I am trying to sort nested array of objects, based off the key hours. The reason I am setting the index as userId, is that I want to be able to do highScoreList[userId] at a later time to grab the selected user information.

[
 '587665723162626': { userId: '587665723162626', hours: 0, lastHours: 0 },
 '120156769943556': { userId: '120156769943556', hours: 0, lastHours: 0 },
 '773193626386432': { userId: '773193626386432', hours: 10, lastHours: 2 }
]
    let highScoreList = [];
    //data is inserted via another function from mongoDB and below is how I inserted into the array.
    const updateHighScoreCache = (userId, hours, lastHours) =>{
        highScoreList[userId] = { userId, hours, lastHours };
    }
            
    function compare(a, b) {
        if(a.hours > b.hours) return 1;
        if(b.hours > a.hours) return -1;
        return 0;
    }
    highScoreList.sort(compare)

I have tried changing the if statement in the compare function to the following and the array did not change at all still:

   if(highScoreList[a].hours > highScoreList[b].hours) return 1;
   if(highScoreList[b].hours > highScoreList[a].hours) return -1;

The expected result after sort is:

[
 '773193626386432': { userId: '773193626386432', hours: 10, lastHours: 2 },
 '587665723162626': { userId: '587665723162626', hours: 0, lastHours: 0 },
 '120156769943556': { userId: '120156769943556', hours: 0, lastHours: 0 }
]

But I keep getting the original array.

Your array literal at the top is not valid JS syntax. The code shows where you go wrong.
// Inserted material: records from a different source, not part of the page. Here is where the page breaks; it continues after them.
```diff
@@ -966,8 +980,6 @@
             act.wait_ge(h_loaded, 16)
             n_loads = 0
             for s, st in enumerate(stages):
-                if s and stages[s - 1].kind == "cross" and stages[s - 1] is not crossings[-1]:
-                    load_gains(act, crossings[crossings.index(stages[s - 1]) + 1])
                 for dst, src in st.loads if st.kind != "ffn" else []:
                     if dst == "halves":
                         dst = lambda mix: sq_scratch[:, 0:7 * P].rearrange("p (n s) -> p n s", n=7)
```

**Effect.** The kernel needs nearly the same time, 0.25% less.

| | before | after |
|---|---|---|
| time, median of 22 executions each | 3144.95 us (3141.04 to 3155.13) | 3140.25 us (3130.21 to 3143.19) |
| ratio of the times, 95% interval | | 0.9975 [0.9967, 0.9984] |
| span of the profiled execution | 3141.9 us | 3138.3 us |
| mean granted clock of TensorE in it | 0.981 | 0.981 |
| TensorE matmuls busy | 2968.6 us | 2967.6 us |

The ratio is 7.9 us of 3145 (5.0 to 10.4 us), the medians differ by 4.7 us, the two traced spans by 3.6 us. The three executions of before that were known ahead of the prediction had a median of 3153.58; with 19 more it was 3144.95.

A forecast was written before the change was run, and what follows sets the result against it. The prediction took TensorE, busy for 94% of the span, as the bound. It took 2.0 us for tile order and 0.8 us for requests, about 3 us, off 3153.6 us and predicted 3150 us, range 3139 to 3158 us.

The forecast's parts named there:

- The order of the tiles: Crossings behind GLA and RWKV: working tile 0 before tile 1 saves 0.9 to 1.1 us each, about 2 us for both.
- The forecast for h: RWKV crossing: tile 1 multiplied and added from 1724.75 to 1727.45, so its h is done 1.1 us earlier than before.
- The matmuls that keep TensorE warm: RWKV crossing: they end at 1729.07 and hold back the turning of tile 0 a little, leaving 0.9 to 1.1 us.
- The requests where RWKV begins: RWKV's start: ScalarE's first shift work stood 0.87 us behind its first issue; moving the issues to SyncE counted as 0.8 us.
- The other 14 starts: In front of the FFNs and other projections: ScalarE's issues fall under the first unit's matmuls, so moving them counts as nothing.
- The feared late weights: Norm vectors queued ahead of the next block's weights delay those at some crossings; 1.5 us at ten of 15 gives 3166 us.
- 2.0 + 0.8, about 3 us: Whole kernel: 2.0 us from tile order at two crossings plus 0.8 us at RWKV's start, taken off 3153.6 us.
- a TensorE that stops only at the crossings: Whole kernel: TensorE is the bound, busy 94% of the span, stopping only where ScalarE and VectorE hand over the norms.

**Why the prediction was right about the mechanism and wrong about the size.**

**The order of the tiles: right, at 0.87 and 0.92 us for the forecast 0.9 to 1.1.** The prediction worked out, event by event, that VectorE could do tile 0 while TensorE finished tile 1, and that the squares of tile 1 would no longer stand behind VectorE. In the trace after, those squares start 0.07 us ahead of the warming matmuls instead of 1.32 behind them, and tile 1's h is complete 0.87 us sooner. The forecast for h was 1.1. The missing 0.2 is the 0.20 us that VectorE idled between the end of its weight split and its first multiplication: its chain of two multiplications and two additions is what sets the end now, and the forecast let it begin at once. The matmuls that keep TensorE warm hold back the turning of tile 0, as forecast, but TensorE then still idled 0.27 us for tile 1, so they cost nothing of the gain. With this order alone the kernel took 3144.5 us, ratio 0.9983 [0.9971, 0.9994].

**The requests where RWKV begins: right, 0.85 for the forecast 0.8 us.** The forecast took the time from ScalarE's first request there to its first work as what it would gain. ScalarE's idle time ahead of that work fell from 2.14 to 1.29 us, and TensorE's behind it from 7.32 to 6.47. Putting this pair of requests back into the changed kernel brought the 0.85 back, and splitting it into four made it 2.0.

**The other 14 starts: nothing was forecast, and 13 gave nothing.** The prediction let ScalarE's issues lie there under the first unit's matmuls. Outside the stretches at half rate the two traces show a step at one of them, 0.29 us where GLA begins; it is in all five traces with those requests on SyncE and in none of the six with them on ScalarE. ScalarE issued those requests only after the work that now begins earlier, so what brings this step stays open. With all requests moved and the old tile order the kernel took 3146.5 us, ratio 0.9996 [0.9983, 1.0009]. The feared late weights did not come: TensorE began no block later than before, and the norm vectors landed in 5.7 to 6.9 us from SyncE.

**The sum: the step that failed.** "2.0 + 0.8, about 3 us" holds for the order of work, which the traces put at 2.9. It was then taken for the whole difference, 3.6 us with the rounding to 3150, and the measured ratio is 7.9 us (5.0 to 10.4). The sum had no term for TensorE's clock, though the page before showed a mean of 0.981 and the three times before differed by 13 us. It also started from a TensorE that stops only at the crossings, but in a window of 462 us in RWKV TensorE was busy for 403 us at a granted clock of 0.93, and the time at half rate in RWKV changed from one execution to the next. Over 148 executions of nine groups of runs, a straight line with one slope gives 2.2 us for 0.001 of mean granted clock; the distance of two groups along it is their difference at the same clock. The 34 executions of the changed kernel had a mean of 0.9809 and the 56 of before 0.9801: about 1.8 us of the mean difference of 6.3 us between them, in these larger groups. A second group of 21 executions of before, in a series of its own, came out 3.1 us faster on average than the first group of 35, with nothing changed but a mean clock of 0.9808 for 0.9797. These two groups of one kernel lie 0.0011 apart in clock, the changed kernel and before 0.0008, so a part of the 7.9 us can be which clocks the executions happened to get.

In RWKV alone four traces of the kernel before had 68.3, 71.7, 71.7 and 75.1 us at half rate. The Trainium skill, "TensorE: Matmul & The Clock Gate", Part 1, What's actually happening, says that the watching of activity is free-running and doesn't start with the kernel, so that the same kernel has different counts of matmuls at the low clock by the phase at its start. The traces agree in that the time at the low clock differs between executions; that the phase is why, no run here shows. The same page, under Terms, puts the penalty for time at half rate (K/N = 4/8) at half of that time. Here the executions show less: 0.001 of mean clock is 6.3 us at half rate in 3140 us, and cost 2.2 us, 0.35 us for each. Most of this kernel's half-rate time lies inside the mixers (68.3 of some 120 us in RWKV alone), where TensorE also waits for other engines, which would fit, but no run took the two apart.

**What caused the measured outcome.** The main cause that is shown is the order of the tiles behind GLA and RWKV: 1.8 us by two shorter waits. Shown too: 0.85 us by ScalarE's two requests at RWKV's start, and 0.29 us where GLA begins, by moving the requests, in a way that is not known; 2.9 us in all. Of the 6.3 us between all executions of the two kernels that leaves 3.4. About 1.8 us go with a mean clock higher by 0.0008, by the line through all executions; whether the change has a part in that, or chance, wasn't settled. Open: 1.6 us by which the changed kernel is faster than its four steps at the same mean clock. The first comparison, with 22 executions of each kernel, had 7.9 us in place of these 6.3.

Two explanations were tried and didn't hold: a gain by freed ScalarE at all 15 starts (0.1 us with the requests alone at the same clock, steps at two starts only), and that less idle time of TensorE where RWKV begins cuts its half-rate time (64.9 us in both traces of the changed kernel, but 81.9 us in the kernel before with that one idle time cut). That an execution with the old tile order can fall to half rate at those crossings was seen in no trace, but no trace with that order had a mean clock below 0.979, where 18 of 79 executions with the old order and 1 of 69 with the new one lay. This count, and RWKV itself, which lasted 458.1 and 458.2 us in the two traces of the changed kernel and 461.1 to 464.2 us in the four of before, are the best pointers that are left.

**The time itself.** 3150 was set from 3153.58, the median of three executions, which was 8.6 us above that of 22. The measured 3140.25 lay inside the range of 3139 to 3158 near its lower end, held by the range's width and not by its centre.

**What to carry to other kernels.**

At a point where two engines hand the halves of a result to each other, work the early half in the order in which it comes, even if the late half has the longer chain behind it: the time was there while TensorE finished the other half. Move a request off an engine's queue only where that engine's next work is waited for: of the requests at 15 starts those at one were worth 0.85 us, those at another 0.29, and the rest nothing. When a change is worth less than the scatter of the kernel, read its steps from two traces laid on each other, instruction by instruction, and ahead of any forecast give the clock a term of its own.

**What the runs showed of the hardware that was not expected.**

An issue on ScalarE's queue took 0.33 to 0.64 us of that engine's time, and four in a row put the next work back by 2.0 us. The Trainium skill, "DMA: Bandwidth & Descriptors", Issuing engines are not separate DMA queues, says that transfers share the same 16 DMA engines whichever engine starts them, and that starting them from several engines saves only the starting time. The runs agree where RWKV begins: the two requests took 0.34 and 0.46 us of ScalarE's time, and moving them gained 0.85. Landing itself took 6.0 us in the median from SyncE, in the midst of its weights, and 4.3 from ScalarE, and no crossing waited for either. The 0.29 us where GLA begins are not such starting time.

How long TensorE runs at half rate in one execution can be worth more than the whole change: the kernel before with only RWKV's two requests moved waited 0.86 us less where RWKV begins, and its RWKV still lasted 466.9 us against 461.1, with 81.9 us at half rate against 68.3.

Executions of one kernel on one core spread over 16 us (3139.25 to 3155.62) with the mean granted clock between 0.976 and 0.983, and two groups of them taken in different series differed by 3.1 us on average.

First you define highScoreList as an array, but then you don't populate the array, but create object properties for it, with:

highScoreList[userId] = { userId, hours, lastHours };

These (non-index) properties are ignored by the typical array methods such as sort . Those methods work on the values stored at the array indexes .

So change this:

highScoreList[userId] = { userId, hours, lastHours };

to this:

highScoreList.push({ userId, hours, lastHours });

If however, the structure is returned to you as a plain object (not an array), like so:

{
  '587665723162626': { userId: '587665723162626', hours: 0, lastHours: 0 },
  '120156769943556': { userId: '120156769943556', hours: 0, lastHours: 0 },
  '773193626386432': { userId: '773193626386432', hours: 10, lastHours: 2 }
}

..then note that plain objects are not really the right tool for sorting . They better serve use cases where you don't care about order. So if you really get an object like this (not an array) and need order, then covert that object to an array first, with:

highScoreList = Object.values(highScoreList);

...and then call .sort

Another remark: your compare function will do the job, but the way it really is done, is as follows:

const compare = (a, b) => a.hours - b.hours;

If you array is:

const highScoreList = [
 { userId: '587665723162626', hours: 0, lastHours: 0 },
 { userId: '120156769943556', hours: 0, lastHours: 0 },
 { userId: '773193626386432', hours: 10, lastHours: 2 }
];

Then this code sorts it DESC:

highScoreList.sort((x,y) => y.hours - x.hours)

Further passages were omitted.